Namun lantaran ditinggal keluar dan tanpa disadari selang pada gas terdapat kebocoran, walhasil api dari kompor cepat menyambar gas yang kemudian api tersebut membesar. "Akibatnya kobaran api menghanguskan dapur korban [Yatun]," ucap Sukamto, Kamis.

Selain melalap dapur, api yang sudah membesar tersebut juga merembet ke warung lain milik Novi (30) warga Gunungmanuk, Desa Salam, Kecamatan Patuk.

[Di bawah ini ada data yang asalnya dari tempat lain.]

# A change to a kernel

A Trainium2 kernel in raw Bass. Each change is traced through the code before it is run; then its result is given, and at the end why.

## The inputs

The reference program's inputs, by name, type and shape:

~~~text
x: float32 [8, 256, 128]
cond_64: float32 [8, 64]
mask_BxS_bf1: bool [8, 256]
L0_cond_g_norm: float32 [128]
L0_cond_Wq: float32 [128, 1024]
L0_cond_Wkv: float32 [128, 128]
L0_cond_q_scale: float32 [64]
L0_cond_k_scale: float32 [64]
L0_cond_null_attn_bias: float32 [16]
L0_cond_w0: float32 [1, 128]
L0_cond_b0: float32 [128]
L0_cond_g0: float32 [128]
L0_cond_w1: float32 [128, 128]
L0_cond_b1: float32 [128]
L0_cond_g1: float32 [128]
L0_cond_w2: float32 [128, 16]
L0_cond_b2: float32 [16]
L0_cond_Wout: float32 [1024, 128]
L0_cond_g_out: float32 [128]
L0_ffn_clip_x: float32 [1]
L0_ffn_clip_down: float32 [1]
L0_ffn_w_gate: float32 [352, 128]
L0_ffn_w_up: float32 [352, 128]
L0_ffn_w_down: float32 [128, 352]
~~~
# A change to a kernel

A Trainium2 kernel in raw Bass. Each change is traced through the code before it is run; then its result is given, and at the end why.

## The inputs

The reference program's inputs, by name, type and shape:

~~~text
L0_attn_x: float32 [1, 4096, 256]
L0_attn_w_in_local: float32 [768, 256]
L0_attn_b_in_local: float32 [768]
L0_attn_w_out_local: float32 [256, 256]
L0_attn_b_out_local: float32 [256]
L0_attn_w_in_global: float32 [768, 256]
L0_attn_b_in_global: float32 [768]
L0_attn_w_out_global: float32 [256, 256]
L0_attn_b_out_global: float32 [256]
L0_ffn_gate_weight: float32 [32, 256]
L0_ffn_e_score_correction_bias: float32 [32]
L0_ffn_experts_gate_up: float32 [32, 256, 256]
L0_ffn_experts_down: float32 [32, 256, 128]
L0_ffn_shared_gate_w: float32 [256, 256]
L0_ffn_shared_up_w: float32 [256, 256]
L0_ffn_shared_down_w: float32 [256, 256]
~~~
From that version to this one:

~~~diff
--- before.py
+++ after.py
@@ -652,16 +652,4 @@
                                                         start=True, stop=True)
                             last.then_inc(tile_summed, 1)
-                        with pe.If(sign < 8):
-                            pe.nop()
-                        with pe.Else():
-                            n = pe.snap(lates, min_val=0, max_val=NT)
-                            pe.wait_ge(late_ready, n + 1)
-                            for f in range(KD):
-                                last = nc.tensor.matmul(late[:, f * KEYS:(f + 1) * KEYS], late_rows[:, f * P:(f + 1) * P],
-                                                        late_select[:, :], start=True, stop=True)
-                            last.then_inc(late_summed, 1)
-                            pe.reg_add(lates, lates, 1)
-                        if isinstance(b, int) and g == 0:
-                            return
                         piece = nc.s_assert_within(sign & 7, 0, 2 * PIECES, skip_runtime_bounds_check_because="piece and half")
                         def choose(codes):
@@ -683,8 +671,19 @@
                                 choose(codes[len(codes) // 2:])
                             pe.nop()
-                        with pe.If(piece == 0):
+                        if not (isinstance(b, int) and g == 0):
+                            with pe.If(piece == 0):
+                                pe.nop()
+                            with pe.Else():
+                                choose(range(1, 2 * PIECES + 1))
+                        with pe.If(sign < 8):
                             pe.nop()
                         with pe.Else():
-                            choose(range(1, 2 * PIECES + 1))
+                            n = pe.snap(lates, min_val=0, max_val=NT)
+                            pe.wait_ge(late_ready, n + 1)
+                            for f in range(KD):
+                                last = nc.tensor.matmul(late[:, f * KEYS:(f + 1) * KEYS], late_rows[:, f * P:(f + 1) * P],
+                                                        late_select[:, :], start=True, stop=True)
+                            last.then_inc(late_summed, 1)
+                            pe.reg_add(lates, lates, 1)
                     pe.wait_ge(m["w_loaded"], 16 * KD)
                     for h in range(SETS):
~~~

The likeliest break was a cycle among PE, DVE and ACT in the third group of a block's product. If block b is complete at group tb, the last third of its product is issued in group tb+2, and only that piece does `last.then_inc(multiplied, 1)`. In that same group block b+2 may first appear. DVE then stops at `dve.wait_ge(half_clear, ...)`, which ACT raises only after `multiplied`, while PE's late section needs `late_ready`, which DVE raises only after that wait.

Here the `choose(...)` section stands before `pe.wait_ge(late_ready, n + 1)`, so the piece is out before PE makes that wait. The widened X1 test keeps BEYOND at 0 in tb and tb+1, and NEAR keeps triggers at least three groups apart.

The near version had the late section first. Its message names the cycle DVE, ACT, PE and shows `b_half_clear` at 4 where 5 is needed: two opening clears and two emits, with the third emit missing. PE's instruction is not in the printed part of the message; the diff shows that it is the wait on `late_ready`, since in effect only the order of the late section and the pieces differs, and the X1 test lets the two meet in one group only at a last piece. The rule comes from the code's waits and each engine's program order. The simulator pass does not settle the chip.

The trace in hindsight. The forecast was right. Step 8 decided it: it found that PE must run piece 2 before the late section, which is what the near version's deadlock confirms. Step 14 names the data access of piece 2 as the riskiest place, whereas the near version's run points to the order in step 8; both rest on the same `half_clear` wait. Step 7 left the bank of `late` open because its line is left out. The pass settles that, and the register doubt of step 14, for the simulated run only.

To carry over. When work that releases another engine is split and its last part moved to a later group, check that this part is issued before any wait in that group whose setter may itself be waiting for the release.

Warga sekitar beserta kepolisian, TNI, GES, TRC BPBD dan Pemadam Kebakaran Gunungkidul lantas berusaha memadamkan api. "Proses pemadaman berlangsung sekitar 30 menit menggunakan air kran PDAM," kata Sukamto.

Kepala Kantor Pemadam Kebakaran Gunungkidul, Diyono mengatakan dalam peristiwa ini tidak memakan korban jiwa, tapi kerugian materi mencapai Rp5 juta. Diyono menduga penyebab kebakaran akibat kebocoran gas, sehingga api menyambar dan membakar warung yang terbuat dari kayu tersebut.